Behind closed doors, the people that matter, Cummings and his team are majorly freaking out currently. They have no idea how Corbyn remains so popular.

There is the potential for the 2019 result to be more out than the 2017. If it proves to be, wait for the tantrum that follows.
 
1/20 to win the most seats, about 4/11 to win a majority.

YouGov have published their election forecast:
Con: 359
Lab: 211

(majority 68)


Worth paying attention to Yougov.. they are pretty sharp and got it dead right last time.
YouGov is headed up by a couple of Con party activists Stephan Shakespeare and Nadhim Zahawi.
Politically biassed?
 
1/20 to win the most seats, about 4/11 to win a majority.

YouGov have published their election forecast:
Con: 359
Lab: 211

(majority 68)


Worth paying attention to Yougov.. they are pretty sharp and got it dead right last time.

They were badly out last time in their conventional model, but the MRP was close because it showed a racially different toppling figure to other pollsters and was massively out of line with other predictors. It was also done much closer to the election (most of the field work for this began over 3 weeks before the election was due).

To be honest the numbers were not so striking this time. They stacked up with Britain Elects and Electoral calculus, who on the day it was released actually revised the seat prediction for the tories downwards and labour upwards.

That is the trend here. The question is really going to be how far that trend continues.

the top line figure of 11% already looks well out to me. Consecutive polls have shown the lead to be around the 7% mark currently. If that were to bet in to the MRP model it's unlikely the tories could form a minority, never mind majority government.

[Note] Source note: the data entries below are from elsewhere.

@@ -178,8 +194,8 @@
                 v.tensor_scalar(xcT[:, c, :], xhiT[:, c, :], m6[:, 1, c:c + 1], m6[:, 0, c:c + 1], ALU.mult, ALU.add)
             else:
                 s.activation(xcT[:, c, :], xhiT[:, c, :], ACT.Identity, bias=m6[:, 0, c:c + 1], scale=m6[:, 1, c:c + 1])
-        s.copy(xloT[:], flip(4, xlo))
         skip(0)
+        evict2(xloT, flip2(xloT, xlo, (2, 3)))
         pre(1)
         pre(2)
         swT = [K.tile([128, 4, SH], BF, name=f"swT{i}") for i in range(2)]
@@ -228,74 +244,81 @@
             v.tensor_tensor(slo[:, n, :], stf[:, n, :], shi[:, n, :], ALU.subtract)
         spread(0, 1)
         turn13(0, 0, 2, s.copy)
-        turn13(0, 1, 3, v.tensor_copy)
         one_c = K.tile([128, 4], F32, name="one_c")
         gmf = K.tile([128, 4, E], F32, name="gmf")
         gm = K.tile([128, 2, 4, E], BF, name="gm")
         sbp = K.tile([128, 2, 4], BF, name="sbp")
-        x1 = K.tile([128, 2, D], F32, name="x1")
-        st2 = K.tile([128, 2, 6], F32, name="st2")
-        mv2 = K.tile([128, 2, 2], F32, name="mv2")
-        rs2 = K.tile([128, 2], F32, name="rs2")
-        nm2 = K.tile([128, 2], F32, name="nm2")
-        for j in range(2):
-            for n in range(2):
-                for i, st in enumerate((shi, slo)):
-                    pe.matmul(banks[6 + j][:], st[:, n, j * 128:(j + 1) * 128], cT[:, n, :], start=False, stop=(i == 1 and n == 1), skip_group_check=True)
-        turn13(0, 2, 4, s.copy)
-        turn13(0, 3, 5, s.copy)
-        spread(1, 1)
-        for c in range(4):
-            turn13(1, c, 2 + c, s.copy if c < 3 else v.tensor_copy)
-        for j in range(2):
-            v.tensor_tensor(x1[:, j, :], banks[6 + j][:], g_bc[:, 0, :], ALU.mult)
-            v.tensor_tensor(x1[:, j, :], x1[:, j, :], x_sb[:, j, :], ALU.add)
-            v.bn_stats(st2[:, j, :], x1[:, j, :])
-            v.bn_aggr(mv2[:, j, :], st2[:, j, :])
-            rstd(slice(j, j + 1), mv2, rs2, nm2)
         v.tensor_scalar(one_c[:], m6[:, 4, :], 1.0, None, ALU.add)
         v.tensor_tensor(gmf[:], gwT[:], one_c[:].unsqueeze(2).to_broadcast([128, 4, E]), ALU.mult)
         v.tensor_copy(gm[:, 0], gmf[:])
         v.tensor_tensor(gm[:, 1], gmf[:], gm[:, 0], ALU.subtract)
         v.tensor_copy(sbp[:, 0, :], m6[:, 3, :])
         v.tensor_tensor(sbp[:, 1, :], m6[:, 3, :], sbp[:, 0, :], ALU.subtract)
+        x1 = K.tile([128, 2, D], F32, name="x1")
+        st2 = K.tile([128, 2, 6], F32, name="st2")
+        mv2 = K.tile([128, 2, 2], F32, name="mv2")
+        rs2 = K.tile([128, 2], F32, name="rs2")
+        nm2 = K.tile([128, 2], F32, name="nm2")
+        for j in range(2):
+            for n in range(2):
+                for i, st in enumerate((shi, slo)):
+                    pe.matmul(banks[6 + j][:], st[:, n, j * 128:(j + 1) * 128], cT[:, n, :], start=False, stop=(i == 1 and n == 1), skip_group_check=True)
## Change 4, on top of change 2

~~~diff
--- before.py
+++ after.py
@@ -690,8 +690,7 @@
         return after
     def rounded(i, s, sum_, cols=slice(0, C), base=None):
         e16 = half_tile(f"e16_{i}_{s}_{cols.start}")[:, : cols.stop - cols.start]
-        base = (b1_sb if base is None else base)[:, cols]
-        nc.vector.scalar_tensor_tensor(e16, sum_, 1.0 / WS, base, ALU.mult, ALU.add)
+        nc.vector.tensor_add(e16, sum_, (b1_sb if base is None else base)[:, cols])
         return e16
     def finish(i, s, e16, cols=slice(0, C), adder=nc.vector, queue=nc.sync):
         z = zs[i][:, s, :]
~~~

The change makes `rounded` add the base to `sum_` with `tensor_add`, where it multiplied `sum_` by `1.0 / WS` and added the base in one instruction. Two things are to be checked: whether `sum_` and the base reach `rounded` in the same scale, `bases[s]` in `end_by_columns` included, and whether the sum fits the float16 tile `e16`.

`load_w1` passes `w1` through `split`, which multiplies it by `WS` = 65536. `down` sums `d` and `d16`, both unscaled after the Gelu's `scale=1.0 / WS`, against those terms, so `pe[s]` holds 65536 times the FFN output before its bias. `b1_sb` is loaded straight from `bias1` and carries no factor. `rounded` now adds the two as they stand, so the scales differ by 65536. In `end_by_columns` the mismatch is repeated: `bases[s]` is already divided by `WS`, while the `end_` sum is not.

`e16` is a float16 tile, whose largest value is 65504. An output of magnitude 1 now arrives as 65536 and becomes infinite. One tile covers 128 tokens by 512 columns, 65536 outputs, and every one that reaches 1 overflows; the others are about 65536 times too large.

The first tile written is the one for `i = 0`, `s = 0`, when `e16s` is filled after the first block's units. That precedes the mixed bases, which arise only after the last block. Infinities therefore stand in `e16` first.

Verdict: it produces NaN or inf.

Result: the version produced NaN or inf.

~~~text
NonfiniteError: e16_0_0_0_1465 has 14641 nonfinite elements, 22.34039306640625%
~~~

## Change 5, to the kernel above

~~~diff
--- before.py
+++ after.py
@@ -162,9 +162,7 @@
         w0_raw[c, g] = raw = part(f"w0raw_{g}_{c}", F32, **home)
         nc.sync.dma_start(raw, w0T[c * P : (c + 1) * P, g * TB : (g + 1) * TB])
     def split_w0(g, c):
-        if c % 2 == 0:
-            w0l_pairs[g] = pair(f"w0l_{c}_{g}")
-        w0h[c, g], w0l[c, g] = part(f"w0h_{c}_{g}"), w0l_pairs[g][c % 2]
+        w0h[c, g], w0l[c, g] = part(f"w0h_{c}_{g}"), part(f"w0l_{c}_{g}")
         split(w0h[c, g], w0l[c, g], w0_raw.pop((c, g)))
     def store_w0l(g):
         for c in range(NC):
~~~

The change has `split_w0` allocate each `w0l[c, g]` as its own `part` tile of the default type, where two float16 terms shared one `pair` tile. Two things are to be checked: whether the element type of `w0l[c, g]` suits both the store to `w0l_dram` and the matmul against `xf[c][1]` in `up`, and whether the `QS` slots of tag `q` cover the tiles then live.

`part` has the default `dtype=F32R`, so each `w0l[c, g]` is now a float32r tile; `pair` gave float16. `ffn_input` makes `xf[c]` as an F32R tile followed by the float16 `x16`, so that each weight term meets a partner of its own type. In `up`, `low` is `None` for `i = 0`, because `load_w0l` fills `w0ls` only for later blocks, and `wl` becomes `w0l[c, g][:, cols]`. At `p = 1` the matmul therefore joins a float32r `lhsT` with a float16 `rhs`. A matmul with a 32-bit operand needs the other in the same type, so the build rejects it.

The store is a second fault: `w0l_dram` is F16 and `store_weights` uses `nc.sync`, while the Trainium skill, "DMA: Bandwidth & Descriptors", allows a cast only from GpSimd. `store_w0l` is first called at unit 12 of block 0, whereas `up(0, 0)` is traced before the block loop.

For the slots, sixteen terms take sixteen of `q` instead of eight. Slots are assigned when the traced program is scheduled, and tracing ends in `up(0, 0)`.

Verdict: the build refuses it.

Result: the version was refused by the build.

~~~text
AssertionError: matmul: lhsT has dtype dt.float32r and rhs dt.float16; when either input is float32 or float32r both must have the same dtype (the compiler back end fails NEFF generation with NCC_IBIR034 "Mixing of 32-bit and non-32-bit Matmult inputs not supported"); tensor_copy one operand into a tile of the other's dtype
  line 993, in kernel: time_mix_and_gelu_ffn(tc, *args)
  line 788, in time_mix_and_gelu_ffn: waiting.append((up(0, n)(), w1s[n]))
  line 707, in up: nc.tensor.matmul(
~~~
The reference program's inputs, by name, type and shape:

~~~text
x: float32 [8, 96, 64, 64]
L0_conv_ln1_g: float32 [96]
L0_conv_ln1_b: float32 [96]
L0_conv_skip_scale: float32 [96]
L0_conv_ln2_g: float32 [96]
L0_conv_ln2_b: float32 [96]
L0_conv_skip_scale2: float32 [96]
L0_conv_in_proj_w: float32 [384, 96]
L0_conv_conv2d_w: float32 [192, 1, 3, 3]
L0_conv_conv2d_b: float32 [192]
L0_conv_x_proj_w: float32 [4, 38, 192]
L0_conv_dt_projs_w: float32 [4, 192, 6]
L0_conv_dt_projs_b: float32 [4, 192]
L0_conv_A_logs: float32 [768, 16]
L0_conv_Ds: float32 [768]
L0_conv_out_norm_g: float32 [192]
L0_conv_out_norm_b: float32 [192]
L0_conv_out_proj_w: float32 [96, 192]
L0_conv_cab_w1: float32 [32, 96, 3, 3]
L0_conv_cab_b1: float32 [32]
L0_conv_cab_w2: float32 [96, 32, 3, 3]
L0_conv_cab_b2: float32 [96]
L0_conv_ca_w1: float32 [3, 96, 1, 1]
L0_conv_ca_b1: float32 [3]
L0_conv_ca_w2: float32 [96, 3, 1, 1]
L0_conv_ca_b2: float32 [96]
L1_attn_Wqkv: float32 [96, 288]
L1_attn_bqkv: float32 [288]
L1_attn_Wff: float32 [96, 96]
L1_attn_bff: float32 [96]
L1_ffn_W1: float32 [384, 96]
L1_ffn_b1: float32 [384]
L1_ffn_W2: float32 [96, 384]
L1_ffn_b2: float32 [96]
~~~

I understand they will run it again next week, this will likely be closer.
 
He did. He was asked where 100 million trees a year, (his target) would be planted. He said farms, our new national parks, and open spaces. Sommet like that, and the 100 million might be wrong.

Point I am making is that in an election, Green Stuff isnt really a vote decider. If it really floats your boat above everything, Greens it is. For the other 98% of folk, knowing your party is arsed about it should slake your appetite.

I think you are right, and thats the worry for Lab. The same worry cons have talking about the NHS. You say you care about the NHS, people go "oh thats nice, it's obviously an important issue I'd better make sure I vote for Labour". Kind of similar with green stuff, it could well lead to people voting Greens.

The only caveat I'd offer, is that it's one of the key differentiators on age this question. For younger people this is a major concern about how we move forward. It's one of the most important election issues.

I don't think it will massively harm he tories in this election, as frankly they have very little support of young people, but as a wedge issue they always felt green issues were a way they could rebuild amongst younger people. I think stunts like not turning up to the debate will hit them in the medium term.
 
Not often I agree with him, but he's spot on.

It's a shrewd move from Mcdonnell and expect a lot more of it until the BBC agrees a deal with Johnson and Neil. It's telling that after this interview they actually rejected the offer for a Marr interview.

This is a massive get out of jail card for any Labour MP who needs a pivot with any BBC employee (and to a degree the Lib Dems too). You immediately put the BBC on the back foot. I can imagine they will be privately seething and putting enormous pressure on Johnson to arrive. It may also be they have to seriously consider an empty chair scenario to get him to go in.

Johnson probably thinks he's been clever doing this, but all I see, is that if and when he is interviewed there is going to be enormously more scrutiny that before.